What Shaila Dewan (the author of this piece) - and maybe the mayor of Oklahoma City, too - doesn't seem to take into account is that in the novel, this "flight," this move "in search of a better life," is compelled - unless you wanted to live like Muley, a character as stubborn as the animal he shares a name with, you fled because the bank made you. Sure, there were aspirations of plentiful work, delicious fruit to harvest and eat, and houses with white fences in the promised land of California, but the dream of those aspirations was necessitated because of real distress, actual limited material conditions. After all, without a tractor plowing into your house, you wouldn't have to fantasize about a new one.
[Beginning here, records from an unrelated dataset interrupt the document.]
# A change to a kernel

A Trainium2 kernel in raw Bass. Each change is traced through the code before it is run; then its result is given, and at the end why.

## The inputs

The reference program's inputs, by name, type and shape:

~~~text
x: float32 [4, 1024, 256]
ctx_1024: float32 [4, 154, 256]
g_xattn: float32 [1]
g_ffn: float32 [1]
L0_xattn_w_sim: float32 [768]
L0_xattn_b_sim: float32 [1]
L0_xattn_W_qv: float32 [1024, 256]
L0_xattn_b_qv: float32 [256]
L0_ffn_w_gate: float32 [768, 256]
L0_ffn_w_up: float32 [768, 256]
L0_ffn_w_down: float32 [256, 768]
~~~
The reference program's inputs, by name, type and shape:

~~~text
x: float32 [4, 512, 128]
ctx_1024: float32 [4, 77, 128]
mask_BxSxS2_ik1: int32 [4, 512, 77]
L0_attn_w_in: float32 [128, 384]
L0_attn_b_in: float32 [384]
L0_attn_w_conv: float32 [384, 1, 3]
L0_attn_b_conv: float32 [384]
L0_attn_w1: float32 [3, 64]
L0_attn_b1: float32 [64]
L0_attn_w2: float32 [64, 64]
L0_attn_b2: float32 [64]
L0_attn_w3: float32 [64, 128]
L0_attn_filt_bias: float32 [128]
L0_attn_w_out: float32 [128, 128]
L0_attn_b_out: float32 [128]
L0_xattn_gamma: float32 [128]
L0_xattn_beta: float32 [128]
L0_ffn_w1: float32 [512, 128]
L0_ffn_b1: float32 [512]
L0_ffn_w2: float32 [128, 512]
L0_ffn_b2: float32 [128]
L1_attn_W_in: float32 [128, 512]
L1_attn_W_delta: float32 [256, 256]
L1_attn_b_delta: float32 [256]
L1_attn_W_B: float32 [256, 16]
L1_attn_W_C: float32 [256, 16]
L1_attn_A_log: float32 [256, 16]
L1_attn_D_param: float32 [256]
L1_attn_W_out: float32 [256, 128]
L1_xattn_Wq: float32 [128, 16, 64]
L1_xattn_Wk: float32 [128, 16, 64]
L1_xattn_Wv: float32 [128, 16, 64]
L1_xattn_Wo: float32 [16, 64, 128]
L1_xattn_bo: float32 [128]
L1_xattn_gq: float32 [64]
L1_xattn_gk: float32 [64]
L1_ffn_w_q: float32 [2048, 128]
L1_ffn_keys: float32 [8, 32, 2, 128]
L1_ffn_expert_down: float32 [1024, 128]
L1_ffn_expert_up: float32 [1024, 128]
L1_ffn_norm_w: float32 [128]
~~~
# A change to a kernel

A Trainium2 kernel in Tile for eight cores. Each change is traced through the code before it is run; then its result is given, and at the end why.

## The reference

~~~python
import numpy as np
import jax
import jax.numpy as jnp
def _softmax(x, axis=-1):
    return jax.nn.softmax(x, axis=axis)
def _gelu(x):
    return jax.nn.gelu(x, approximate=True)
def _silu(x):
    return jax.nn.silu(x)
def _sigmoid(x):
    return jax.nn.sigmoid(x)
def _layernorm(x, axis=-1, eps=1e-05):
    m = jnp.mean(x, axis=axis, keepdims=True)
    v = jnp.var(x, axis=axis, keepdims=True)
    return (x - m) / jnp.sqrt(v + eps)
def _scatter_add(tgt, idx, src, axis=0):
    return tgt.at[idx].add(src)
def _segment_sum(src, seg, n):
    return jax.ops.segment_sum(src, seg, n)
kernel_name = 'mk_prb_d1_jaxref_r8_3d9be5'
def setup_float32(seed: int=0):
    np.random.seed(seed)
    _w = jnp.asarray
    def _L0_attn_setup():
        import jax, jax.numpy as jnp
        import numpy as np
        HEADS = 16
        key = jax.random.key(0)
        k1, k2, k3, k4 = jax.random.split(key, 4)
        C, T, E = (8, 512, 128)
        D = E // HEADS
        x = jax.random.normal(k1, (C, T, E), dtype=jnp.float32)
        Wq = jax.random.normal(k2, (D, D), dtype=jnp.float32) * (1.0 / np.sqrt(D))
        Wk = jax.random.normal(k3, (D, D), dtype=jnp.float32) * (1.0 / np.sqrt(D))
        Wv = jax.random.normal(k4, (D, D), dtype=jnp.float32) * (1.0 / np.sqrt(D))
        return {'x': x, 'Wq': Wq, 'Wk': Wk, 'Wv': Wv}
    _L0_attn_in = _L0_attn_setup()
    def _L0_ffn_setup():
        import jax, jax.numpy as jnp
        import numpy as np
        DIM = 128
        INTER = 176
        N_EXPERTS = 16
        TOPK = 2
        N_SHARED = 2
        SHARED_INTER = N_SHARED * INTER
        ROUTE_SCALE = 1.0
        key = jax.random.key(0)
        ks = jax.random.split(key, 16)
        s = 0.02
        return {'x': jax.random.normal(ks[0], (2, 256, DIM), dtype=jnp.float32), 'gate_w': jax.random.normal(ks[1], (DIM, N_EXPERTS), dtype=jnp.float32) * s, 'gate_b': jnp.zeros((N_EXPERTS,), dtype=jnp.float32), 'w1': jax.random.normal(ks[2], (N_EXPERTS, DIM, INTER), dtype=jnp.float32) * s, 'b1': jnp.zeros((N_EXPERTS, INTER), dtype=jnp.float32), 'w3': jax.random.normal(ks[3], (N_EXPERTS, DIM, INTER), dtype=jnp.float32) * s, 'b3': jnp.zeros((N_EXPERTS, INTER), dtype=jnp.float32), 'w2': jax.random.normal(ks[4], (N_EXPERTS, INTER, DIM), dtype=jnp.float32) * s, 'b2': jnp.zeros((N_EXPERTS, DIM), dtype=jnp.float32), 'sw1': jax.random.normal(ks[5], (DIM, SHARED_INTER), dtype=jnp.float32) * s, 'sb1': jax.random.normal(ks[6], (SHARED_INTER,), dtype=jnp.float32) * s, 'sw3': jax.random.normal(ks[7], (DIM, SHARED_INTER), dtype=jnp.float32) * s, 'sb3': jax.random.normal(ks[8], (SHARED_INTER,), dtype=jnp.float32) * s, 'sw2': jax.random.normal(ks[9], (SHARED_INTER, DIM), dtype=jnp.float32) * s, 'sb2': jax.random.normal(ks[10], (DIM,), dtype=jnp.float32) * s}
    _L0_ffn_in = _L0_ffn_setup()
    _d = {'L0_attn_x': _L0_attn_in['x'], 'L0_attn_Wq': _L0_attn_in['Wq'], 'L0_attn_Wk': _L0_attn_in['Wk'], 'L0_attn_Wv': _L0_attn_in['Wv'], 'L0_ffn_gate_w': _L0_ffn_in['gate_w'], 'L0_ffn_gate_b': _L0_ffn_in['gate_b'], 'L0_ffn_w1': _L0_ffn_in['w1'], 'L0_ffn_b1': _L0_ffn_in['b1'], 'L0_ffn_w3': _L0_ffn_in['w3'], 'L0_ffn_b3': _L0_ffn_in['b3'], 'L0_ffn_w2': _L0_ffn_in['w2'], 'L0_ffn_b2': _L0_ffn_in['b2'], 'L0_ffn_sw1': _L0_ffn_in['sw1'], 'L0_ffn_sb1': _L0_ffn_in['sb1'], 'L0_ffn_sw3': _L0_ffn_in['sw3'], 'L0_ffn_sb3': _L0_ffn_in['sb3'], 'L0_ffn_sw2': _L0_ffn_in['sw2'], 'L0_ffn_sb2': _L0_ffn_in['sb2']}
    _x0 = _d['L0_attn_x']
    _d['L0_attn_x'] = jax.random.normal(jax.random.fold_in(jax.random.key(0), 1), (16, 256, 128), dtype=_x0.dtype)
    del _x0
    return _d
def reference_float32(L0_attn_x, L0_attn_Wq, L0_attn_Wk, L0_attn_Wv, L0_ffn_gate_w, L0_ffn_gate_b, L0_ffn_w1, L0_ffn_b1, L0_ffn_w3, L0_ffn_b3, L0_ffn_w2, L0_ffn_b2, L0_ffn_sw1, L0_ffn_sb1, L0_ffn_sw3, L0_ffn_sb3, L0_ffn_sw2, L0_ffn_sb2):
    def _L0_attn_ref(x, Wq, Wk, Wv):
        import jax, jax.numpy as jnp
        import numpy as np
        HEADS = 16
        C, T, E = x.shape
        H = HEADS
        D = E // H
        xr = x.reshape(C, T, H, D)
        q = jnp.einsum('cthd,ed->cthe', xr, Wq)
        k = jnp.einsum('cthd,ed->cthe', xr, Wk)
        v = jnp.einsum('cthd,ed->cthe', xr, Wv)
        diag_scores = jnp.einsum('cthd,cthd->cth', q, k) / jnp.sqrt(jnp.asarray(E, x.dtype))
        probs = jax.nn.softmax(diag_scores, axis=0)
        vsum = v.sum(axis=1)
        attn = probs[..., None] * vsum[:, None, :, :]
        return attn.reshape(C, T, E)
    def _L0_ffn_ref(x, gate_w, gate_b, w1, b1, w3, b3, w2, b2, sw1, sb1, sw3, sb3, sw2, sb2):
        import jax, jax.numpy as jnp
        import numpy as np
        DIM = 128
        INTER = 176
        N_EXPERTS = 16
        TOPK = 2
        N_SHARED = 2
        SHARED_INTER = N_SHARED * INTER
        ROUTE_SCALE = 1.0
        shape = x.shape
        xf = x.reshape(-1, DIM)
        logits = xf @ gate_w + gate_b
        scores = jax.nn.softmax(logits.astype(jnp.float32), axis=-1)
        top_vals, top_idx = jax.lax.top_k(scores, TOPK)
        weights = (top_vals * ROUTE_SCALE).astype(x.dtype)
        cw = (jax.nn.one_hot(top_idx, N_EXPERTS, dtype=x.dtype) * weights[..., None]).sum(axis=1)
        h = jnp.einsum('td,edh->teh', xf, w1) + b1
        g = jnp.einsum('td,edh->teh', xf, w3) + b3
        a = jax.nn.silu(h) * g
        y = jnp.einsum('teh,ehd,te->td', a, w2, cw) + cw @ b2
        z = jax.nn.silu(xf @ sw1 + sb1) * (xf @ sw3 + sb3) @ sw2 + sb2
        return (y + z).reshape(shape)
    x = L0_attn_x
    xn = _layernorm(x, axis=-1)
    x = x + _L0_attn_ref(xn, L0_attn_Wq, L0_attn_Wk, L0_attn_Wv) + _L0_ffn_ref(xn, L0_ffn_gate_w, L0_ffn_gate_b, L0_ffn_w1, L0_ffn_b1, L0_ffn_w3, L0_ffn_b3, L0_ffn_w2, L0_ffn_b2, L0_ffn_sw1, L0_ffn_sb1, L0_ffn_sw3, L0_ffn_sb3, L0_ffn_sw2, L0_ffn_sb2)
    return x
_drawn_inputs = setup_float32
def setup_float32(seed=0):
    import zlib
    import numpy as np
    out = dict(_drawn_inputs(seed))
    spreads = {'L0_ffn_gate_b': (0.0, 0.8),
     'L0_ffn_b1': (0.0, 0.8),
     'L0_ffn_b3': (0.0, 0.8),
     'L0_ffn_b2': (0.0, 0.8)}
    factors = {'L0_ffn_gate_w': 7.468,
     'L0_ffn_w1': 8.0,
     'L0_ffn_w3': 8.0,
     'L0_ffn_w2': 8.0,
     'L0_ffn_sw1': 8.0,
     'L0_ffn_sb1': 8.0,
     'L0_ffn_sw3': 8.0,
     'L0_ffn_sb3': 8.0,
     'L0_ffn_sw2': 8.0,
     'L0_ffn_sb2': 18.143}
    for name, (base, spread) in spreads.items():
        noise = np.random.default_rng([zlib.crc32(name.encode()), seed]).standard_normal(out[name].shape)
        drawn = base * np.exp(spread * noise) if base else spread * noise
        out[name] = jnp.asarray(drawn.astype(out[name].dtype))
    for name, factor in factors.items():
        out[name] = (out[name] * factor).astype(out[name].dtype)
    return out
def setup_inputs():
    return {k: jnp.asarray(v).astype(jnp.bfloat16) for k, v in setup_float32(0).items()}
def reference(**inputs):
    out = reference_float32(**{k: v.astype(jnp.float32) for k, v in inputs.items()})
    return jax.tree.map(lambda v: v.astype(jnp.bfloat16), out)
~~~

Similar echoes are heard in Dewan's interviews with people who have moved to Oklahoma: a woman who left Portland, OR, because "the beach isn't going to pay my rent"; a man who "had given up on the idea of home ownership in Seattle." It may not be as dire as the Dust Bowl, but it's not as innocuous as a simple "search" for a better life, either.
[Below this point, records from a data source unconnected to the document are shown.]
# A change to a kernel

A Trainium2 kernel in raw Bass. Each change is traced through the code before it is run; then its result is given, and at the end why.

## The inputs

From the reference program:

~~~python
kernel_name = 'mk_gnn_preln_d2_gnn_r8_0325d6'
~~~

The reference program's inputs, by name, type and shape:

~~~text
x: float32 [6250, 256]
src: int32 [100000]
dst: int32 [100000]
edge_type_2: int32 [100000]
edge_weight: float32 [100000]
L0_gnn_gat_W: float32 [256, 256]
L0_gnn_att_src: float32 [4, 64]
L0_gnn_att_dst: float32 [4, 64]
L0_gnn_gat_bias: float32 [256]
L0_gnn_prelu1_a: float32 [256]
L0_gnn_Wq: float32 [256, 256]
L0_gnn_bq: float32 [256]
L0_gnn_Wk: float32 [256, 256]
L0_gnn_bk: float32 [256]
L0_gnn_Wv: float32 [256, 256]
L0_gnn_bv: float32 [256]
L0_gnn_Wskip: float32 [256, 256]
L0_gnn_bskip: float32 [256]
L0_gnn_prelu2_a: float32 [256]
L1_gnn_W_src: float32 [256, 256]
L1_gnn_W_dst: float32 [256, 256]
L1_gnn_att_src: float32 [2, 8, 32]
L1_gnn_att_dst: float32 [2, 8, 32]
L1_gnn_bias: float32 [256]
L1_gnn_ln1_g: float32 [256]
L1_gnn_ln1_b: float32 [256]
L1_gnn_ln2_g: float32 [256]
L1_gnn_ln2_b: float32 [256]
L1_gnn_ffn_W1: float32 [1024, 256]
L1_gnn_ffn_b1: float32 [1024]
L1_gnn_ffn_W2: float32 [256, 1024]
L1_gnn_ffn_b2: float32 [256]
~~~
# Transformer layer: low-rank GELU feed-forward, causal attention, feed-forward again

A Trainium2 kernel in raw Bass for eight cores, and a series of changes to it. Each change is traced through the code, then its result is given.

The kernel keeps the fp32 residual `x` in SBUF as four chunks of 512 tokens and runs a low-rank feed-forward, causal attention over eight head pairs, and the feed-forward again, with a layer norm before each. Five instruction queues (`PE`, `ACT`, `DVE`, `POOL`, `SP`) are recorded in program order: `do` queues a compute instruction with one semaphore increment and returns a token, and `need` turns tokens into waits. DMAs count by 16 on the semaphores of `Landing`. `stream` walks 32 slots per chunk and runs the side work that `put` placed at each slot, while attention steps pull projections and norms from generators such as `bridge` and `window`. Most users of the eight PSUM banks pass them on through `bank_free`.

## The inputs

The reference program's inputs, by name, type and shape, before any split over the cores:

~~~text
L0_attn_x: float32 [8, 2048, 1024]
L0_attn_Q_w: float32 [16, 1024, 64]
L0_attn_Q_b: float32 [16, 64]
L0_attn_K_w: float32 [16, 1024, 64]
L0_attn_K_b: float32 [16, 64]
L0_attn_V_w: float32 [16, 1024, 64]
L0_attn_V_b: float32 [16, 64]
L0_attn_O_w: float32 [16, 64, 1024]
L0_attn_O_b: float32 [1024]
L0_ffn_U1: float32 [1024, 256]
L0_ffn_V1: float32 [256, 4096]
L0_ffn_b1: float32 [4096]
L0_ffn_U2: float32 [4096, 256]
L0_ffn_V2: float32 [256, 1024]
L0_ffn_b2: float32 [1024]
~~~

I don't mean to pounce on the wording in this piece; I know that the article's point is not to discuss The Grapes of Wrath. But how we distill stories matters and the NYT knows this from, to cite just one example, covering one school's teaching of The Great Gatsby and the reactions that followed. And I do think that beyond a mayor's perhaps playful dissing and boosterism, there's a fuller story to be told about the characters who left Oklahoma in the '30s and the ones who head there today.